■ Directions
Taking the line with "- my 5 to 10" as the first and the line with "The main cause" as the last, set down exactly every line in that range from the entries below, and no more.

■ Source data
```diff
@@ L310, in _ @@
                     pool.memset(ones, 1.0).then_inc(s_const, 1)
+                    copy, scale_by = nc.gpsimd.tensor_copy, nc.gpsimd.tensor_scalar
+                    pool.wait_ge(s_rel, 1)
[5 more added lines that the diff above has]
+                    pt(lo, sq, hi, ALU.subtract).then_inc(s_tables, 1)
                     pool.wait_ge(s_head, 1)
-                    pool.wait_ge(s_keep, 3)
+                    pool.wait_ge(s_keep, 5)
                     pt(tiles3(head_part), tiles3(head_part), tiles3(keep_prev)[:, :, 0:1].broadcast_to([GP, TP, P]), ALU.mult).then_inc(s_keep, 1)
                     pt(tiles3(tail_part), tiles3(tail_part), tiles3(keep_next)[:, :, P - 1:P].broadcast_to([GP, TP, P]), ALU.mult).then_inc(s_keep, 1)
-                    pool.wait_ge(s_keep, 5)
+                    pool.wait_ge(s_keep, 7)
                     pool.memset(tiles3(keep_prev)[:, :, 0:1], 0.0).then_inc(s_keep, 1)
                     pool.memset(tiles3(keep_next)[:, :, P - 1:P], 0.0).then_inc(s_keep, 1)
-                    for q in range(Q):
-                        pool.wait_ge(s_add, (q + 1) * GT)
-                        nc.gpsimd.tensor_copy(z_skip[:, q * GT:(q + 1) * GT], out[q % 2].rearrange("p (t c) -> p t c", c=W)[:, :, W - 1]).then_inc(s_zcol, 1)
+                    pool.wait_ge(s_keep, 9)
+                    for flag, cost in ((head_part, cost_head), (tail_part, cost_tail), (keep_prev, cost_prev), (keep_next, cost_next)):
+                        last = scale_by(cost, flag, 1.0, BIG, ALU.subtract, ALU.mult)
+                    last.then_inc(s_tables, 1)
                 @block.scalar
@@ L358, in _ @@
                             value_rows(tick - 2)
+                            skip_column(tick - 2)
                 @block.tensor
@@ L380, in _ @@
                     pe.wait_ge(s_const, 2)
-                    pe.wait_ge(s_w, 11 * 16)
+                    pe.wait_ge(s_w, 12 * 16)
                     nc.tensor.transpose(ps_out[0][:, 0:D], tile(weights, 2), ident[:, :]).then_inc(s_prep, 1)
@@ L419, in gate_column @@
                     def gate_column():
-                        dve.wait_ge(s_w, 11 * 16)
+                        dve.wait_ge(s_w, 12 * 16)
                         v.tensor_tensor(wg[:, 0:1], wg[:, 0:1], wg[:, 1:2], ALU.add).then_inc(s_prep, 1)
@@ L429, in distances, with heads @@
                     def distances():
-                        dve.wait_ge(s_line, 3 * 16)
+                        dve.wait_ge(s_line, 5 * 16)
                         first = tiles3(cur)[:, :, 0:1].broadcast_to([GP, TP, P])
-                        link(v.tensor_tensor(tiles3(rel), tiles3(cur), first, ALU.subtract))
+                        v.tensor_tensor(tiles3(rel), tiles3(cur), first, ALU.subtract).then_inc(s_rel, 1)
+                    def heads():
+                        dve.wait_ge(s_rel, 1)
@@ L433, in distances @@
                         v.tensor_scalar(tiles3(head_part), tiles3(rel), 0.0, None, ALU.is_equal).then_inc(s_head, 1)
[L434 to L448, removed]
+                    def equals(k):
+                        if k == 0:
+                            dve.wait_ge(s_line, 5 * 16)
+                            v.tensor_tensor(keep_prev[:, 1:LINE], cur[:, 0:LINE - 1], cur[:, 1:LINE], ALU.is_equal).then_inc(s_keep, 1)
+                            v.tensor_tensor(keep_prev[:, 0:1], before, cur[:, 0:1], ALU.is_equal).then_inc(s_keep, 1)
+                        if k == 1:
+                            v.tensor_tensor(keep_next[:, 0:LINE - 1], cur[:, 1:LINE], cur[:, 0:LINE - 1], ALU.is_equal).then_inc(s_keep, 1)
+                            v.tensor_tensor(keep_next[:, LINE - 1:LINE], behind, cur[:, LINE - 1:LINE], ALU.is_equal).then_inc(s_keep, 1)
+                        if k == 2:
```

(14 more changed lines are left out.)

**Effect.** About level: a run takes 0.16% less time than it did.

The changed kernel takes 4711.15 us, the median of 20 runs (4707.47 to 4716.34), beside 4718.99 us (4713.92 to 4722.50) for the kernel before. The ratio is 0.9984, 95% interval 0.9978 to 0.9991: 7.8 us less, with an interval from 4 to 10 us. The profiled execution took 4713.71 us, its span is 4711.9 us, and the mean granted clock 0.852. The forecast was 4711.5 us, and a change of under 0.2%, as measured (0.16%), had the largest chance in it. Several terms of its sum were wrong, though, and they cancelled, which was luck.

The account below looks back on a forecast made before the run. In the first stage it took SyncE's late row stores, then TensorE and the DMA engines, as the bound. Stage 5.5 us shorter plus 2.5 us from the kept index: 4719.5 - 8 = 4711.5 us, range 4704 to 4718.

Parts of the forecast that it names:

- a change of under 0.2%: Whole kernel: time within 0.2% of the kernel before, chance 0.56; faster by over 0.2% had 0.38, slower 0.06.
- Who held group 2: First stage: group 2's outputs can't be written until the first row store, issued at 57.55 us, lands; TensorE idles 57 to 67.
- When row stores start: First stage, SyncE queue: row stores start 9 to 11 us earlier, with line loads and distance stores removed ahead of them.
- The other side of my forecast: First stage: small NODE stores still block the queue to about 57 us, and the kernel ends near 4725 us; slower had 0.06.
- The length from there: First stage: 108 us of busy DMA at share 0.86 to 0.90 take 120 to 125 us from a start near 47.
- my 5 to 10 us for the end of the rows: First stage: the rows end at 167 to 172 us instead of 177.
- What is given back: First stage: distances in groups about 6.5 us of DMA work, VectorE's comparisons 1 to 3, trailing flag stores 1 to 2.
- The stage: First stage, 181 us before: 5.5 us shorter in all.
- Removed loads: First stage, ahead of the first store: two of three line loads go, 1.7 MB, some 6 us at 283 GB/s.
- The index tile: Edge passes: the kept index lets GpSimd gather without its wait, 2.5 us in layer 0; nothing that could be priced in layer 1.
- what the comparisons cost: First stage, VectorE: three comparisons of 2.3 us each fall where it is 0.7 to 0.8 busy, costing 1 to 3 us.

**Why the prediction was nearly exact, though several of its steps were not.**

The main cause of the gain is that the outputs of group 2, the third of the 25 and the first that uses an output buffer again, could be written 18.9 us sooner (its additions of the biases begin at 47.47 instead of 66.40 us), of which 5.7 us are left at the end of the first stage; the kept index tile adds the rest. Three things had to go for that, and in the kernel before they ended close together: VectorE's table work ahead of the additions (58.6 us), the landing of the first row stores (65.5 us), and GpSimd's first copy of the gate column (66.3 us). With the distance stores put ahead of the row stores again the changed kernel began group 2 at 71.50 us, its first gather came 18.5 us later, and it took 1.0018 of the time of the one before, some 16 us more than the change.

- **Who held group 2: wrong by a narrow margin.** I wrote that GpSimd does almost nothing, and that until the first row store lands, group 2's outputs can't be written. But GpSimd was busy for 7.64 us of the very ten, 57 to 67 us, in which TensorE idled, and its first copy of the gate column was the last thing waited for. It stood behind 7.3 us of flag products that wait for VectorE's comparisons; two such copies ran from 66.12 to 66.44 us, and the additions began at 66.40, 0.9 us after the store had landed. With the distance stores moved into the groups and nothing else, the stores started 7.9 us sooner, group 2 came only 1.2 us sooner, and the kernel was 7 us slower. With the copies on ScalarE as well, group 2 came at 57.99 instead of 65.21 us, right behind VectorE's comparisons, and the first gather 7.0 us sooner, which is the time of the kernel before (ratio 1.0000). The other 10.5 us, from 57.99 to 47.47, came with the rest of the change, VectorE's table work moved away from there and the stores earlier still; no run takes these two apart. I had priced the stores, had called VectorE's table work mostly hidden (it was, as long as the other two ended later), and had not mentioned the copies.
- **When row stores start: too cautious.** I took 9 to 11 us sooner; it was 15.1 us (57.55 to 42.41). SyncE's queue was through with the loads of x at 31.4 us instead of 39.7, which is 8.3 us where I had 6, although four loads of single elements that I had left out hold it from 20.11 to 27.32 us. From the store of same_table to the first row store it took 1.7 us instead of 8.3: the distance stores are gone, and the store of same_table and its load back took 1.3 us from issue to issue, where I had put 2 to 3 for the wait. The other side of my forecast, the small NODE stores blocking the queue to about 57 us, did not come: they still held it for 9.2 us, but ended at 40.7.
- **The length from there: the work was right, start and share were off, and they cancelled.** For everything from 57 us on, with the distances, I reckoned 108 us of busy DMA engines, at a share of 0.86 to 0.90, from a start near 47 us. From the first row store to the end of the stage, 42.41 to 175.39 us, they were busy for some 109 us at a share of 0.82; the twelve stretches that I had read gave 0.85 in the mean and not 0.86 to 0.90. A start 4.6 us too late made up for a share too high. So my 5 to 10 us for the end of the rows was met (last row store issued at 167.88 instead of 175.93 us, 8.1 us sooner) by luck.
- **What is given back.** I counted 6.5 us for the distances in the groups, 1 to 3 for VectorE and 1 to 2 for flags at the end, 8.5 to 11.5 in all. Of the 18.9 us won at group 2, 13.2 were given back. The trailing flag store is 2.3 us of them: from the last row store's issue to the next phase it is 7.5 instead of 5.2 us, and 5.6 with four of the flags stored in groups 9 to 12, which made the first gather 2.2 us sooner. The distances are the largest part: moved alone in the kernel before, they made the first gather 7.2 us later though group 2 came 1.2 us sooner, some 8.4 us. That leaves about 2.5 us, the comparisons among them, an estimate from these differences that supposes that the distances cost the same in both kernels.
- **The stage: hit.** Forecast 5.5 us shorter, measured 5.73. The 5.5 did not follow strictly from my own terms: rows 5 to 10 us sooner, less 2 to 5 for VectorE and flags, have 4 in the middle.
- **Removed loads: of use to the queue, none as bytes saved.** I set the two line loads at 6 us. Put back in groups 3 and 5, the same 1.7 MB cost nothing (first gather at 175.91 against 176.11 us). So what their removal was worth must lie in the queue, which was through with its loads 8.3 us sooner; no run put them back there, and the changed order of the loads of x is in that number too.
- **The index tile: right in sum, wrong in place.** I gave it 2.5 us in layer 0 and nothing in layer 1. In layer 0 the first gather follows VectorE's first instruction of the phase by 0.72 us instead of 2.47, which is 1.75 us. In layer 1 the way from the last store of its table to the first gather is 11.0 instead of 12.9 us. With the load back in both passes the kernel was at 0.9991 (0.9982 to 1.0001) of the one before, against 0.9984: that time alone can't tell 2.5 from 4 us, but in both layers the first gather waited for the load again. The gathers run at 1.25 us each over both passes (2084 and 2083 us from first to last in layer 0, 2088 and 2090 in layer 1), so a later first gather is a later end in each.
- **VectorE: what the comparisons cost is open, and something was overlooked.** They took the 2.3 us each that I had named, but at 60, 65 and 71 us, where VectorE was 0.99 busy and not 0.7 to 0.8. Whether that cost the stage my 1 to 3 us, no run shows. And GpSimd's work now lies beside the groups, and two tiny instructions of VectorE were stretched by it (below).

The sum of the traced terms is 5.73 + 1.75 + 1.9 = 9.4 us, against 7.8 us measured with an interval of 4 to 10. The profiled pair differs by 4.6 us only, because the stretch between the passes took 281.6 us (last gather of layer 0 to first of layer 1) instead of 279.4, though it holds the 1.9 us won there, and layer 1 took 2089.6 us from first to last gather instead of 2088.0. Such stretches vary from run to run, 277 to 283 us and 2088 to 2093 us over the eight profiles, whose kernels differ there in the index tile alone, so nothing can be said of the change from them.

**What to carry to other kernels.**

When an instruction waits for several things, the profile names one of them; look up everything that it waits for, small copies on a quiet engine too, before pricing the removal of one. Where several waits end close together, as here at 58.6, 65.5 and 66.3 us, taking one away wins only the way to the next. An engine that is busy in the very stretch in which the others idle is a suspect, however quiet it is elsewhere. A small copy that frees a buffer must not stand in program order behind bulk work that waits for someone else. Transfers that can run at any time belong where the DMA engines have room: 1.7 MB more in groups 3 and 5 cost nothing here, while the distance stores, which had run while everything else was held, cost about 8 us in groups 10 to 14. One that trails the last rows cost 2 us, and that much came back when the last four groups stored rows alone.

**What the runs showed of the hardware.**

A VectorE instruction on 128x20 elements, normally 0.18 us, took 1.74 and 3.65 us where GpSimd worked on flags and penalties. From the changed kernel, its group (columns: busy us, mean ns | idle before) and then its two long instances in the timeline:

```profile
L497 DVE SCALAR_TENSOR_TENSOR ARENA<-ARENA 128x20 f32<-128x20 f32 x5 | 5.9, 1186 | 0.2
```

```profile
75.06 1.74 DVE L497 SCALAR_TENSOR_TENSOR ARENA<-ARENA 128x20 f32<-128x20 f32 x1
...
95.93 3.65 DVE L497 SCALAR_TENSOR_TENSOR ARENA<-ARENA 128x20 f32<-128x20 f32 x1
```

■ Output of the task
- my 5 to 10 us for the end of the rows: First stage: the rows end at 167 to 172 us instead of 177.
- What is given back: First stage: distances in groups about 6.5 us of DMA work, VectorE's comparisons 1 to 3, trailing flag stores 1 to 2.
- The stage: First stage, 181 us before: 5.5 us shorter in all.
- Removed loads: First stage, ahead of the first store: two of three line loads go, 1.7 MB, some 6 us at 283 GB/s.
- The index tile: Edge passes: the kept index lets GpSimd gather without its wait, 2.5 us in layer 0; nothing that could be priced in layer 1.
- what the comparisons cost: First stage, VectorE: three comparisons of 2.3 us each fall where it is 0.7 to 0.8 busy, costing 1 to 3 us.

**Why the prediction was nearly exact, though several of its steps were not.**

The main cause of the gain is that the outputs of group 2, the third of the 25 and the first that uses an output buffer again, could be written 18.9 us sooner (its additions of the biases begin at 47.47 instead of 66.40 us), of which 5.7 us are left at the end of the first stage; the kept index tile adds the rest. Three things had to go for that, and in the kernel before they ended close together: VectorE's table work ahead of the additions (58.6 us), the landing of the first row stores (65.5 us), and GpSimd's first copy of the gate column (66.3 us). With the distance stores put ahead of the row stores again the changed kernel began group 2 at 71.50 us, its first gather came 18.5 us later, and it took 1.0018 of the time of the one before, some 16 us more than the change.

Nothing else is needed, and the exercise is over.